Self-Correction Distillation for Structured Data Question Answering
Yushan Zhu, Wen Zhang, Long Jin, Mengshu Sun, Ling Zhong, Zhiqiang Liu, Juan Li, Lei Liang, Chong Long, Chao Deng, Junlan Feng
TL;DR
This paper tackles the challenge of enabling small-scale LLMs to perform robust structured data QA by introducing Self-Correction Distillation (SCD). SCD combines an Error Prompt Mechanism (EPM) that provides iterative, type-specific feedback during inference with a two-stage distillation pipeline (teacher-distillation followed by self-distillation) to transfer and refine query-generation and error-correction skills. Empirical results across five benchmarks spanning table QA, KG QA, and temporal KG QA show that an 8B LLM trained with SCD outperforms existing distillation methods and even approaches GPT-4 on some datasets, while large LLMs with EPM achieve SOTA on most tasks.
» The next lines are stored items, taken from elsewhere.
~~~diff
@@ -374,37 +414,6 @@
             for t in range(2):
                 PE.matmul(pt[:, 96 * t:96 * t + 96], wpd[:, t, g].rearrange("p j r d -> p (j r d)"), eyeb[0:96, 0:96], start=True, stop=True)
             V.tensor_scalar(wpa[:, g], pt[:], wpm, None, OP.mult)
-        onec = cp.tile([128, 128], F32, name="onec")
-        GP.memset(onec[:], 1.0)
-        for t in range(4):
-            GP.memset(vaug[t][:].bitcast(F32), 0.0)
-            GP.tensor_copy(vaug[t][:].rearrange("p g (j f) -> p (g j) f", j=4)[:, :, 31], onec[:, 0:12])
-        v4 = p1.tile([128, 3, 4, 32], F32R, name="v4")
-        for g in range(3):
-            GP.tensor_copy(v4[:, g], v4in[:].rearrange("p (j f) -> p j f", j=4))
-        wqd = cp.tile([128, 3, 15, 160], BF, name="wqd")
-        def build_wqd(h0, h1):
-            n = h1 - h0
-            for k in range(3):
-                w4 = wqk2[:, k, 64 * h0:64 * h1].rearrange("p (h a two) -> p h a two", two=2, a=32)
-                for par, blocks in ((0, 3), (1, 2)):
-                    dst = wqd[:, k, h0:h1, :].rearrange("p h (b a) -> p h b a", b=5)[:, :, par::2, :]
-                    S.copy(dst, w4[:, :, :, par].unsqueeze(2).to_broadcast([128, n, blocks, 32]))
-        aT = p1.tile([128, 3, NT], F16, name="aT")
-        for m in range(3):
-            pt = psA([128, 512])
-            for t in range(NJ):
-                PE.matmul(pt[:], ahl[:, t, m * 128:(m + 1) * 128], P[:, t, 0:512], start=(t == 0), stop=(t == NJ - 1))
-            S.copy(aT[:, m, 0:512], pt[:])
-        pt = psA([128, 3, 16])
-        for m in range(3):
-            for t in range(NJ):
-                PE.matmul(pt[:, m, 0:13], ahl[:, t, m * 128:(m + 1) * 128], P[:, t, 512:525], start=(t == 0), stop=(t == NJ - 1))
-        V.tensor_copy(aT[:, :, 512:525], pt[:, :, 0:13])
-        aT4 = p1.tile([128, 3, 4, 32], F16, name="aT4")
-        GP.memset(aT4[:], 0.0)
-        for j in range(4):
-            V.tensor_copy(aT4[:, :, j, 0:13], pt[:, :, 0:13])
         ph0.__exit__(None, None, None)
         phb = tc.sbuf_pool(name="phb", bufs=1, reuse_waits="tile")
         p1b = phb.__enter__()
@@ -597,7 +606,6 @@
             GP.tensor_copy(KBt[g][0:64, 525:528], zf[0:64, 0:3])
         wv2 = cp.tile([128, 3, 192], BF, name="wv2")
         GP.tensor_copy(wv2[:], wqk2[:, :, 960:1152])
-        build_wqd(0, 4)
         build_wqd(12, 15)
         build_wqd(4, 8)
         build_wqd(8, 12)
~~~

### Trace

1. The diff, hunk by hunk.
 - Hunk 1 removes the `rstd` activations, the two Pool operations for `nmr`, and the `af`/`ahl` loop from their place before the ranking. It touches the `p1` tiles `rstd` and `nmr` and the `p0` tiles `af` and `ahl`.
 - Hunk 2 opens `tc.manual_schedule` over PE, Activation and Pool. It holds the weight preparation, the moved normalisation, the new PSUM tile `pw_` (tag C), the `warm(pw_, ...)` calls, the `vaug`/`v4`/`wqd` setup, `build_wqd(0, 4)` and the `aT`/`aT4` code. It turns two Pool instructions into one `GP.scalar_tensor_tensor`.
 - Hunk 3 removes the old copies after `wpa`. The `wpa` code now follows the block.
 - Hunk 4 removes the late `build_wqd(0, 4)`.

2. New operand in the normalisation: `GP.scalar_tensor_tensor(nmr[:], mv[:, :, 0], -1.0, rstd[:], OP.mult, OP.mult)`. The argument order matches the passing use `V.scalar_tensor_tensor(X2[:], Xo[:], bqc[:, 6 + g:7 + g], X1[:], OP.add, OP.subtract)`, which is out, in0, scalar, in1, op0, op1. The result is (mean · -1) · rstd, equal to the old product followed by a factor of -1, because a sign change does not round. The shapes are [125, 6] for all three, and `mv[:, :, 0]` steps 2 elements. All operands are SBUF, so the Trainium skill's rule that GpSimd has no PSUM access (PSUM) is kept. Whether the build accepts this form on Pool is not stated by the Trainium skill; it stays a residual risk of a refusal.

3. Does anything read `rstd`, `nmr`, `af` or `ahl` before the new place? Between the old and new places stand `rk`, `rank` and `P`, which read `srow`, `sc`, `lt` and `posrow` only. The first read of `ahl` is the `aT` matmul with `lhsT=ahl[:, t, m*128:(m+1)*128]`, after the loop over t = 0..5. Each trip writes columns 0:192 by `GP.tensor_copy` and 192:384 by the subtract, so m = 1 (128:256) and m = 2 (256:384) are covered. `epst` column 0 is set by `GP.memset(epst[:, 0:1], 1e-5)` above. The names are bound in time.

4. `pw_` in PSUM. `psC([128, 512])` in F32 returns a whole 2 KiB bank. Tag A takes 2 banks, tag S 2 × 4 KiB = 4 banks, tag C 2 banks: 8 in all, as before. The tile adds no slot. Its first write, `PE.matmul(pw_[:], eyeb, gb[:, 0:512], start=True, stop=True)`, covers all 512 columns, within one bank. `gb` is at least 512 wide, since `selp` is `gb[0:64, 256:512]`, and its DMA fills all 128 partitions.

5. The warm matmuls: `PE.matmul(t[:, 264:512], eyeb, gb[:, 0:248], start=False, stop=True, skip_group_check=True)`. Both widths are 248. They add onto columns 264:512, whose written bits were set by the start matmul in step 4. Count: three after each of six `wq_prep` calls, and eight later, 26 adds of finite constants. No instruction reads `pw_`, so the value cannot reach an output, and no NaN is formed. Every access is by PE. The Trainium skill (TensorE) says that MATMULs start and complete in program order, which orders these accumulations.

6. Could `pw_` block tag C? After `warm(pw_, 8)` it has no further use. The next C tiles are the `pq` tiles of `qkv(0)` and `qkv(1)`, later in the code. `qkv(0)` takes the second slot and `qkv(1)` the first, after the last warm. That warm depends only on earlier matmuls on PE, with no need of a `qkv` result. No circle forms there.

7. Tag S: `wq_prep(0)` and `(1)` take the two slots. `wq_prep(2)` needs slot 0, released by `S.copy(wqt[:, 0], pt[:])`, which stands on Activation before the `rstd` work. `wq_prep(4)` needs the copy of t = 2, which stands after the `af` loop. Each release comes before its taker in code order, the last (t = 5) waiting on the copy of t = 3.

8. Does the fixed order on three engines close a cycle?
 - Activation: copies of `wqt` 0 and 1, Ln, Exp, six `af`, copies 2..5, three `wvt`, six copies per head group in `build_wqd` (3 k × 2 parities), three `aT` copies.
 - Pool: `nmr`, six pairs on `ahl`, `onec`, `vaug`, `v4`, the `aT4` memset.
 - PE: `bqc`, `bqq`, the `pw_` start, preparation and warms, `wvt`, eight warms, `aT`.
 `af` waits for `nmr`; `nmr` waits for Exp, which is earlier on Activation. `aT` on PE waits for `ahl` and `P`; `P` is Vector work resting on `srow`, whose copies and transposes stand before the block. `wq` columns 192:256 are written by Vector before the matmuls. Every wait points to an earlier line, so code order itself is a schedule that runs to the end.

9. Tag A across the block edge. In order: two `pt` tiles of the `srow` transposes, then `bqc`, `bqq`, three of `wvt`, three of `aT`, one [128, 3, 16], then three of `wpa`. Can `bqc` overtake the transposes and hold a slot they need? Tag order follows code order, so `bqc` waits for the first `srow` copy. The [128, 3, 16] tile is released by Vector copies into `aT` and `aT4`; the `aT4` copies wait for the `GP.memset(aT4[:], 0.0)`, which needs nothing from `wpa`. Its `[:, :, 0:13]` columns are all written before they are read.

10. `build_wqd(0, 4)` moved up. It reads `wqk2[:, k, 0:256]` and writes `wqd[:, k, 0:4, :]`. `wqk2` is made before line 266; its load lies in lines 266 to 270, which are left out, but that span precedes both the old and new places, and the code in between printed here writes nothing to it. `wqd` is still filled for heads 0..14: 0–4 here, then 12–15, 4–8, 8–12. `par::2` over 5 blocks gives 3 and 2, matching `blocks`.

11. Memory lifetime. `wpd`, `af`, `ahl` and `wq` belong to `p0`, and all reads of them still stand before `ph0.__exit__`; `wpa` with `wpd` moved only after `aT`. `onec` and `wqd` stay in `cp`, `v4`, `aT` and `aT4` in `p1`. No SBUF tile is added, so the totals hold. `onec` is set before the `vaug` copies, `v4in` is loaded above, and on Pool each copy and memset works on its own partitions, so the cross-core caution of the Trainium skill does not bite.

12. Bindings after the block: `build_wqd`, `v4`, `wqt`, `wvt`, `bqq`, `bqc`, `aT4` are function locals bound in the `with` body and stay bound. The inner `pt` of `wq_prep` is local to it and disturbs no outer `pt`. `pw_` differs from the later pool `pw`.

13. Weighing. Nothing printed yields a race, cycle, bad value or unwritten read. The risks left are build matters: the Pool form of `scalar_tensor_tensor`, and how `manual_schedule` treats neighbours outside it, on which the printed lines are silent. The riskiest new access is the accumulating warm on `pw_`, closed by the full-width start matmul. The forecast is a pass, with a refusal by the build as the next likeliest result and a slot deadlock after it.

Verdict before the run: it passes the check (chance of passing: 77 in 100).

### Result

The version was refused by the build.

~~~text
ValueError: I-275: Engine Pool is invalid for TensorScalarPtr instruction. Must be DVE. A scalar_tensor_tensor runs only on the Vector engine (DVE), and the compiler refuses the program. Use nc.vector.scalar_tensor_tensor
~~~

The work demonstrates practical potential for privately deployed, small-scale models in unified structured QA and highlights the value of error-aware feedback loops for model improvement.
Abstract
Structured data question answering (QA), including table QA, Knowledge Graph (KG) QA, and temporal KG QA, is a pivotal research area. Advances in large language models (LLMs) have driven significant progress in unified structural QA frameworks like TrustUQA. However, these frameworks face challenges when applied to small-scale LLMs since small-scale LLMs are prone to errors in generating structured queries. To improve the structured data QA ability of small-scale LLMs, we propose a self-correction distillation (SCD) method. In SCD, an error prompt mechanism (EPM) is designed to detect errors and provide customized error messages during inference, and a two-stage distillation strategy is designed to transfer large-scale LLMs' query-generation and error-correction capabilities to small-scale LLM. Experiments across 5 benchmarks with 3 structured data types demonstrate that our SCD achieves the best performance and superior generalization on small-scale LLM (8B) compared to other distillation methods, and closely approaches the performance of GPT4 on some datasets. Furthermore, large-scale LLMs equipped with EPM surpass the state-of-the-art results on most datasets.